Realização: Isaac King.

Prefere poupar tempo ou guardar coisas? O filme analisa a desigualdade e desperdício criados pelas obsessões dos tempos modernos.

Hoje, pelas 21h30, no Cine Solmar — Entrada livre.

domingo, janeiro 08, 2012

TCN Blog Awards 2011 — A Cerimónia

Antes de mais ei-lo:



Obrigado a todos os que deram a honra ao Keyzer Soze's Place, este blog de nome estranho, administrado a partir do meio do Atlântico e que, curiosamente, completou nove anos de existência no passado dia 6, de ser escolhido como Melhor Blog Individual de 2011.

Impera, agora, fazer justiça a esta inesperada e gratificante honra.

E parabéns aos merecidos vencedores:

Melhor Blogger: Pedro Andrade (TVDependente)
Melhor Blog Colectivo: TVDependente
Melhor Artigo: Mundo Mágico vs.

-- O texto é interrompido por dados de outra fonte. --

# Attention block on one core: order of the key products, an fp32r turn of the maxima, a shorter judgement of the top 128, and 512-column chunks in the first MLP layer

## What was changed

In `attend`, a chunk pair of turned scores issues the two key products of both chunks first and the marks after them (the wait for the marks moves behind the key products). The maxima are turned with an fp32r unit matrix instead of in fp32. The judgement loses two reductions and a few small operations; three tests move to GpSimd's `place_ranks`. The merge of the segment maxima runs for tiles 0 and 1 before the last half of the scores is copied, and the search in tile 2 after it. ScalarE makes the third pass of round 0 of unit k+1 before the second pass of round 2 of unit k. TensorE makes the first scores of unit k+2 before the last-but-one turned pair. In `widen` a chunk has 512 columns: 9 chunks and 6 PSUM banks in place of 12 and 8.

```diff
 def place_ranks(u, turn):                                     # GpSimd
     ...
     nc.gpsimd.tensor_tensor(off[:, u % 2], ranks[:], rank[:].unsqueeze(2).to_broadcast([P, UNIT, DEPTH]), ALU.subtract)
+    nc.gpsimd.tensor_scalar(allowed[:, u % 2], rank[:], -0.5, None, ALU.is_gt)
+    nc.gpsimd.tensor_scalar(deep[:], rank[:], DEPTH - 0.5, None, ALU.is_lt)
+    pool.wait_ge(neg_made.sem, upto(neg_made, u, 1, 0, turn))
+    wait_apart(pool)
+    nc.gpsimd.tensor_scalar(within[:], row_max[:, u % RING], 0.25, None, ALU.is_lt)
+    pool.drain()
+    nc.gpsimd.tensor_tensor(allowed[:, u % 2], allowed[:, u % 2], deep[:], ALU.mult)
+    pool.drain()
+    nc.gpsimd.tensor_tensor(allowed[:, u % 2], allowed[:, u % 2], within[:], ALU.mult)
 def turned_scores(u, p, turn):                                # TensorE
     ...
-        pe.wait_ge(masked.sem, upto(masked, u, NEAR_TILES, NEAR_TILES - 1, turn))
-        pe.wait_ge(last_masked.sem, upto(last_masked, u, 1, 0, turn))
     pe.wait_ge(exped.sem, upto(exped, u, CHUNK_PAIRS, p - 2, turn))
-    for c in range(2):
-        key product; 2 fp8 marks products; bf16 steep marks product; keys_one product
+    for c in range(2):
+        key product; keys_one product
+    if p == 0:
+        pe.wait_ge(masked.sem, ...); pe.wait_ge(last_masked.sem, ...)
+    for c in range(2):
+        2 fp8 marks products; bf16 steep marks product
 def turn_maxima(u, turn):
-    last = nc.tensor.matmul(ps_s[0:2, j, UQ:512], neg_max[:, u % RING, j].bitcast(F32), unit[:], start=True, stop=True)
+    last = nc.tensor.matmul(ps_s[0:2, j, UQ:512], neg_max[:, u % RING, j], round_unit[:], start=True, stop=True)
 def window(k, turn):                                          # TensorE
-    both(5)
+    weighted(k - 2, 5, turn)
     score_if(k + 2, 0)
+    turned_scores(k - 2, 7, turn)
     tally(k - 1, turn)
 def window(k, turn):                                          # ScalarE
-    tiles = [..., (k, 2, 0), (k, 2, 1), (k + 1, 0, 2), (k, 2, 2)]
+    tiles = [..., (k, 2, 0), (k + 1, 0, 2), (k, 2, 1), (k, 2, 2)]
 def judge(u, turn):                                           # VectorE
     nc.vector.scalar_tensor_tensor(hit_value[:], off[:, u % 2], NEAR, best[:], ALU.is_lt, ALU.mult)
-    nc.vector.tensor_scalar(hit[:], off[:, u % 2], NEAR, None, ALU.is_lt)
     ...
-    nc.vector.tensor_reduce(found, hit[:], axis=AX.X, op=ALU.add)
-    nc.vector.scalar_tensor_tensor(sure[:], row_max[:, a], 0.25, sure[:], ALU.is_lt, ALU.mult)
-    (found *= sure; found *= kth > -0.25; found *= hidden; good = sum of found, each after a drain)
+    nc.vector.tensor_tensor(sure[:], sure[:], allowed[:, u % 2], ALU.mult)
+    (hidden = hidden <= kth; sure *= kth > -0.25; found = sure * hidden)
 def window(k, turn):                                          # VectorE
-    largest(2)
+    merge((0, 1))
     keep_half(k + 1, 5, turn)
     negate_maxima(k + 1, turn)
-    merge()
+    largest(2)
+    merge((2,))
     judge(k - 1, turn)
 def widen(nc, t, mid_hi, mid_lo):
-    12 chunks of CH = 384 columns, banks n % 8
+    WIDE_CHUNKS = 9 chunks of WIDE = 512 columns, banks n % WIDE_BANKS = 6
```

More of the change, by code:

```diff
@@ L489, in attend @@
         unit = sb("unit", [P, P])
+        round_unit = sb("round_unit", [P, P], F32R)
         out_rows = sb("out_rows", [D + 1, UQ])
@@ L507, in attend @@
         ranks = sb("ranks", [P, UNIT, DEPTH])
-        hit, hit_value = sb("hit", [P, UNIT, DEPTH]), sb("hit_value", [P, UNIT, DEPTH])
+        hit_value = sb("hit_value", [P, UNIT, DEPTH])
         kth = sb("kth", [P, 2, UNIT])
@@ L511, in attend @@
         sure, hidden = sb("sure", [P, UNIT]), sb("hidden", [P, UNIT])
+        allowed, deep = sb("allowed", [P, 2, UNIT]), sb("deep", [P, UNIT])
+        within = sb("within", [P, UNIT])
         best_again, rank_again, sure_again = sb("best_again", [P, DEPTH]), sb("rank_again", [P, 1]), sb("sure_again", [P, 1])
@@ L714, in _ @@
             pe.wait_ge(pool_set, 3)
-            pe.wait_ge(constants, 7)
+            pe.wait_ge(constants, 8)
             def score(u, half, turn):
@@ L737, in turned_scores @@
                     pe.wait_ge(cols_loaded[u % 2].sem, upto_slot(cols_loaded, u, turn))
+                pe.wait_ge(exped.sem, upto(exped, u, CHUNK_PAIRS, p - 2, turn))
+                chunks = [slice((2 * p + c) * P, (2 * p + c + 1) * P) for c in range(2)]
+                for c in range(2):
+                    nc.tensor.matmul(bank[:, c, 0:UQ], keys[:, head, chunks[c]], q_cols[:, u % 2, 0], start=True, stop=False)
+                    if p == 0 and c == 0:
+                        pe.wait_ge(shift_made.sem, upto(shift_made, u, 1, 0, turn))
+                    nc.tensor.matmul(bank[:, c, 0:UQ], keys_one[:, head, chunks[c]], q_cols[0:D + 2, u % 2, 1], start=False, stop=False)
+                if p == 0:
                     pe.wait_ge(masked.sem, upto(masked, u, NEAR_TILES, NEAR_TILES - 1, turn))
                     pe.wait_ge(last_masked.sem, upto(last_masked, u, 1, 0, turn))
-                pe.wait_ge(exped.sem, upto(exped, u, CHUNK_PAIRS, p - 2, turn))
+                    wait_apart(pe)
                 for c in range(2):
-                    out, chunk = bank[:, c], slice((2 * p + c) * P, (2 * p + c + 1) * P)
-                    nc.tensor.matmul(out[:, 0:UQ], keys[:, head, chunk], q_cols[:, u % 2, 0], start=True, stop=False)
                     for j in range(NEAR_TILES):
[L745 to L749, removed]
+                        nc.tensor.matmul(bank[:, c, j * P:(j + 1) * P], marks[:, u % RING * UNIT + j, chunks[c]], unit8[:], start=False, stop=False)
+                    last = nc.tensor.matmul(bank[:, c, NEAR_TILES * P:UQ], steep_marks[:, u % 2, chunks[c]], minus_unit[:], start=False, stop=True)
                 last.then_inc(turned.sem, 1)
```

Caixinha Mágica (Vítor Rodrigues, TVDependente)
Melhor Crítica: Game of Thrones: 1×01 – Winter is Coming (HBO) (Syrin, TVDependente)
Melhor Iniciativa: José e Pilar aos Óscares (Tiago Ramos, Split Screen)
Melhor Novo Blog: Blockbusters
Melhor Revista: Empire

Parabéns, igualmente, a todos os nomeados e ao Miguel Reis do Cinema Notebook por esta iniciativa que possibilita o fantástico momento de reunir, presencialmente, uma significativa fatia da comunidade blogger de Cinema e TV nacional.

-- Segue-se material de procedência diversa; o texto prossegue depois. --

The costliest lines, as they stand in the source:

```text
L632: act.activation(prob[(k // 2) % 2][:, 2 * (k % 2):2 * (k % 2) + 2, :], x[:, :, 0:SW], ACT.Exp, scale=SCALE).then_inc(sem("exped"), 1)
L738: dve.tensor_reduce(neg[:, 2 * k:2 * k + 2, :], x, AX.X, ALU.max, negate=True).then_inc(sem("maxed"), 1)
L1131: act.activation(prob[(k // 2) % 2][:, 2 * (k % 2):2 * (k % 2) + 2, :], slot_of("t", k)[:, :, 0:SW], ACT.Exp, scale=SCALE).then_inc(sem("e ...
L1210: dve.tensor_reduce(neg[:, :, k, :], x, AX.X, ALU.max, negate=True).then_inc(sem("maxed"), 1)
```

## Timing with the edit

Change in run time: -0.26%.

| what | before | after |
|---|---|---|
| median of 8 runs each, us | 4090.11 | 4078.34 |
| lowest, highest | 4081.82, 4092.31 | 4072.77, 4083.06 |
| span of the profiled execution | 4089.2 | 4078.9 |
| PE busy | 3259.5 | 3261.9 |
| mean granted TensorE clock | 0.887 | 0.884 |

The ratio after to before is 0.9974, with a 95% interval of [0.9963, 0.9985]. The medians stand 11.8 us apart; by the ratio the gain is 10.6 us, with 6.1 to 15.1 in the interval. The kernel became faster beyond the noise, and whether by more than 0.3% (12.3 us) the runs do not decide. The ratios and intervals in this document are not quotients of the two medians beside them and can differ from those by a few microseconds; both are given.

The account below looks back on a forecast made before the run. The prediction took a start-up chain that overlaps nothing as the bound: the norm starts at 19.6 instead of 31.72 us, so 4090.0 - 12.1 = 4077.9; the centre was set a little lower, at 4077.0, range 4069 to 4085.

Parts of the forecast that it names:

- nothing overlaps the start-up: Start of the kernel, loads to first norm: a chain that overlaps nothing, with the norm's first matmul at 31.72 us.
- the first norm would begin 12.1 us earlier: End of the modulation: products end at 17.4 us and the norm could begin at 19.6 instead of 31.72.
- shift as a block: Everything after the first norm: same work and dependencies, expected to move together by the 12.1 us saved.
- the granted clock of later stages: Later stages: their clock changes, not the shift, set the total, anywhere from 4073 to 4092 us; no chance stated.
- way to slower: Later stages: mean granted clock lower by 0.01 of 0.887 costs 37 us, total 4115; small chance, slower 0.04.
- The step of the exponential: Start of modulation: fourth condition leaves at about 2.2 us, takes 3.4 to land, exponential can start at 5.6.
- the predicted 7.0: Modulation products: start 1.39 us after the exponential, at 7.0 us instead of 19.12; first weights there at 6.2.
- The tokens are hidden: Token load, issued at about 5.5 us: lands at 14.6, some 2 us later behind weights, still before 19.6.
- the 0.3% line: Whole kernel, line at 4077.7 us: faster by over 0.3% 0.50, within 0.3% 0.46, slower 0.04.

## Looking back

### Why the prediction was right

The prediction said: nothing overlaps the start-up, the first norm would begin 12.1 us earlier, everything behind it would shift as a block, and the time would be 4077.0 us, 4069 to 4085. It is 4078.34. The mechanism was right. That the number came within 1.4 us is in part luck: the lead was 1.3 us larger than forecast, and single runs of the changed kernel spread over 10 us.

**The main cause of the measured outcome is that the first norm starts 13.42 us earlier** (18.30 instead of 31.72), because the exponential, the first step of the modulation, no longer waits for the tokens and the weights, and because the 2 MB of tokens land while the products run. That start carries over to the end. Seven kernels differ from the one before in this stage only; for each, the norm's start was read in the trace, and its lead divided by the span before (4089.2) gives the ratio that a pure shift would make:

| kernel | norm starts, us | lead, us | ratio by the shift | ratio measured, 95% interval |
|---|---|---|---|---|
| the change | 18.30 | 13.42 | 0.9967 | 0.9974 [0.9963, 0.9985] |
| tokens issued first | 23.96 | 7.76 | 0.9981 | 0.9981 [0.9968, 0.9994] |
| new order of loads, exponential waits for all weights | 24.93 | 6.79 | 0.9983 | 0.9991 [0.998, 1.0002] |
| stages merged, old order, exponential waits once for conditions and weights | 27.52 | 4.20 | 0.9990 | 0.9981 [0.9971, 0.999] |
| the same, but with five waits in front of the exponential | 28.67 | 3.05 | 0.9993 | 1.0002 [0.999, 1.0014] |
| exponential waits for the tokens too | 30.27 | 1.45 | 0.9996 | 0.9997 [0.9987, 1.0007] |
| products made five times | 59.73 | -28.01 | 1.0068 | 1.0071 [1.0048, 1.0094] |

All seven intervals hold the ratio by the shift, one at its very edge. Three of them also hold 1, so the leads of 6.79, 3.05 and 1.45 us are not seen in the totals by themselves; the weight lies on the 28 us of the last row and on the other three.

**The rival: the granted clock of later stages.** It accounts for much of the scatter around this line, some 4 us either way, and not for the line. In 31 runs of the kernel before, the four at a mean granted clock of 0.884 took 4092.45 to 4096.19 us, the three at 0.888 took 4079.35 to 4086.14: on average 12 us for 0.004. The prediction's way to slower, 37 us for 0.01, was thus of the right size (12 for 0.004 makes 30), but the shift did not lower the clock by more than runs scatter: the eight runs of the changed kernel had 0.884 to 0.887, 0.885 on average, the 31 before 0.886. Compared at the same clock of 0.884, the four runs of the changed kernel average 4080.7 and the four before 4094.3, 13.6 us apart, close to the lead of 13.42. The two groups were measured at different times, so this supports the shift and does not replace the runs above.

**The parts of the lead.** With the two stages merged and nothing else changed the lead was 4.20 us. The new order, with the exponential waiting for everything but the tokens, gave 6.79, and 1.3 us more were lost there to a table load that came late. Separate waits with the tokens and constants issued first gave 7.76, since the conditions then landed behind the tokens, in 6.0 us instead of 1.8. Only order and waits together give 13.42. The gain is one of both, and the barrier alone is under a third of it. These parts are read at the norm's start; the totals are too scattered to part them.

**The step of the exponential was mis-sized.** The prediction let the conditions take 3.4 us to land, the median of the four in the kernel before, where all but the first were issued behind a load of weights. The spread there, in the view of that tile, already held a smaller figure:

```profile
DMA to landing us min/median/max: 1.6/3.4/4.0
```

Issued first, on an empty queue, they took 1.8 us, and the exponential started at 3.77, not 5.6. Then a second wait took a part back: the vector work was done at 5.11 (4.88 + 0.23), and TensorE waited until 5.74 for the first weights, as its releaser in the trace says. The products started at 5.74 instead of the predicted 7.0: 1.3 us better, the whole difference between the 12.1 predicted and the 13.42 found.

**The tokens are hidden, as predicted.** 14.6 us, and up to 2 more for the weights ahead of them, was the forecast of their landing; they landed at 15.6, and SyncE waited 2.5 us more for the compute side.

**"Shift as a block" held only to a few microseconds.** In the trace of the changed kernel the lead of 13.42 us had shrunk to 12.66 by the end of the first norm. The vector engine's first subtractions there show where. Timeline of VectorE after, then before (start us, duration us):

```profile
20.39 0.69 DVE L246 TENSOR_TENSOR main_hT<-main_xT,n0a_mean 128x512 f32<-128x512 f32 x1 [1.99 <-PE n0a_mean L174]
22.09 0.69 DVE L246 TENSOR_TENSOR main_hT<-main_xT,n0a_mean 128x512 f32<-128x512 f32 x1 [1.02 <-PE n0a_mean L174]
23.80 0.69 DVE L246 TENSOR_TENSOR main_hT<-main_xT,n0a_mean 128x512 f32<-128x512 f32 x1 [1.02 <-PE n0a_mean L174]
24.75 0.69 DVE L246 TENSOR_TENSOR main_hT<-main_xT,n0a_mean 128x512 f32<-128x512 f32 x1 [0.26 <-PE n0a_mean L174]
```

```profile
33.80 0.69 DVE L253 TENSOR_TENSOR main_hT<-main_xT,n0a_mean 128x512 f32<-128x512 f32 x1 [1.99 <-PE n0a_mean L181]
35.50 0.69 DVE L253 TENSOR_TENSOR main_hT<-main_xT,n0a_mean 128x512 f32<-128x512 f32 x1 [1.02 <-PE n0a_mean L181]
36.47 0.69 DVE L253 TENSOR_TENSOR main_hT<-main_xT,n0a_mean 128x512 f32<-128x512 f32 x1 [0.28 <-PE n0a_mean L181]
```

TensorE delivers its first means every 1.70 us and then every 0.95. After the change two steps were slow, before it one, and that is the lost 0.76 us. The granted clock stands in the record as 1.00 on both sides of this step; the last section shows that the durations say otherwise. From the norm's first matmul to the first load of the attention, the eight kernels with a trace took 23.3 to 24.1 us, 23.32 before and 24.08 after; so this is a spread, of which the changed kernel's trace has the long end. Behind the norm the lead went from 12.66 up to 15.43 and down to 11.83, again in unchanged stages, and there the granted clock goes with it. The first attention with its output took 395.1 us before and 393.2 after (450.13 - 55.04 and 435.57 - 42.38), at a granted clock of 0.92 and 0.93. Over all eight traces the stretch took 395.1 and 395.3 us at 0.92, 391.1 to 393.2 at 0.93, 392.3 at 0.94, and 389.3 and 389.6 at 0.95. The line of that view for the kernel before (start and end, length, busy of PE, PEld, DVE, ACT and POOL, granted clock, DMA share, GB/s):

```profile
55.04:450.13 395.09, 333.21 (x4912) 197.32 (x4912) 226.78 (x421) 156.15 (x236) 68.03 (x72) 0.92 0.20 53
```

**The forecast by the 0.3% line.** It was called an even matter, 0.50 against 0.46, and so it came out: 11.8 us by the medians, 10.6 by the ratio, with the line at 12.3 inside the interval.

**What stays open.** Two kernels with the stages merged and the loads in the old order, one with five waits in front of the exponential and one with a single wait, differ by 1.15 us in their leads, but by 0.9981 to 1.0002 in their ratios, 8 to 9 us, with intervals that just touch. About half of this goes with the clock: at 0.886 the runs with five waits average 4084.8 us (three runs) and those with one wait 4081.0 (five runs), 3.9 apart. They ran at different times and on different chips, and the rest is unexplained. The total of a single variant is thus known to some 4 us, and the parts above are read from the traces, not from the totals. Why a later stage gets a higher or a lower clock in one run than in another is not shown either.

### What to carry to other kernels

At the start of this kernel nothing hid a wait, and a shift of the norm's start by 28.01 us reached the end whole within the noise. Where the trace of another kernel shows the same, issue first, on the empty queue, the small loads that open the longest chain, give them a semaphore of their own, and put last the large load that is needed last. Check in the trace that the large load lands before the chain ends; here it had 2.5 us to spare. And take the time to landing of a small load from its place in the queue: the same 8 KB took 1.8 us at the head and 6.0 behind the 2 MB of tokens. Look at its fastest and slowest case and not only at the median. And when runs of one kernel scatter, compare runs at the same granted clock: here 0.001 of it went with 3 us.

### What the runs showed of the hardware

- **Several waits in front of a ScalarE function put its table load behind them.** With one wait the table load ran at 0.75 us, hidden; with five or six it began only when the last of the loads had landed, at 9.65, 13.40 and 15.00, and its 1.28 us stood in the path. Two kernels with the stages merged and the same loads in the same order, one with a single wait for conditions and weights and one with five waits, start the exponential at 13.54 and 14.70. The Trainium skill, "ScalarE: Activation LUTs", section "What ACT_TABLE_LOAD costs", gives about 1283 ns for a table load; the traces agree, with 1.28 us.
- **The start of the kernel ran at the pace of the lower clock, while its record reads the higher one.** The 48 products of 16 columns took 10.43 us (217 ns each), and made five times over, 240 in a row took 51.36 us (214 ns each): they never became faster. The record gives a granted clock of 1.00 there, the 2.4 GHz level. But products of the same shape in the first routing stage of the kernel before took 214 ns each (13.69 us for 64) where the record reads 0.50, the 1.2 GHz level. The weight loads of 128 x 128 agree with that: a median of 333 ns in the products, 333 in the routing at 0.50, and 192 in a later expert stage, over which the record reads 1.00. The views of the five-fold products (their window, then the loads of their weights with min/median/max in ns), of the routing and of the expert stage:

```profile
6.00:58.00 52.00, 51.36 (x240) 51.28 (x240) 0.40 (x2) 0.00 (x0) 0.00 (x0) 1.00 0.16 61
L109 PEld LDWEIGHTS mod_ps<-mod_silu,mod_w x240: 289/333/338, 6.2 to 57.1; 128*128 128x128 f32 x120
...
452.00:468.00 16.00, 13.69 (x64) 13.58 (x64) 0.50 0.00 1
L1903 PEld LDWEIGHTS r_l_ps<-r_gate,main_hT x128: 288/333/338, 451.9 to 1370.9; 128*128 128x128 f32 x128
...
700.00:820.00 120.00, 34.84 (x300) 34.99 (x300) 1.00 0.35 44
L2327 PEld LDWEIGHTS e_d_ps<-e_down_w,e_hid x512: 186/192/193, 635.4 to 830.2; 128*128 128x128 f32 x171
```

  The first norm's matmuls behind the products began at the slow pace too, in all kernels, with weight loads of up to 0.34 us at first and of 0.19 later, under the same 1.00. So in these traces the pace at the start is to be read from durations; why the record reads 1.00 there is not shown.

E ainda há um vídeo da cerimónia!



[Vídeo: Antestreia, o qual, a respeito da blogosfera de Cinema e TV portuguesa, afirma que "não há vencedores nem vencidos, apenas super bloggers". E eu concordo plenamente.]

quarta-feira, janeiro 04, 2012

"Óscares" de Marketing Cinematográfico [4ª Edição]

É com enorme prazer que o Keyzer Soze's Place volta a desafiar a comunidade blogger cinematográfica e generalista a votar no melhor que se concretizou, durante o ano de 2011, em termos de promoção cinematográfica.

Os últimos doze meses foram férteis em criatividade direccionada para a comercialização de um filme e, nas escolhas que constituem as nomeações, é interessante observar como o melhor não foi proporcionado pelos blockbusters (investidores agressivos de campanhas de marketing), mas sim por produções de ambições modestas.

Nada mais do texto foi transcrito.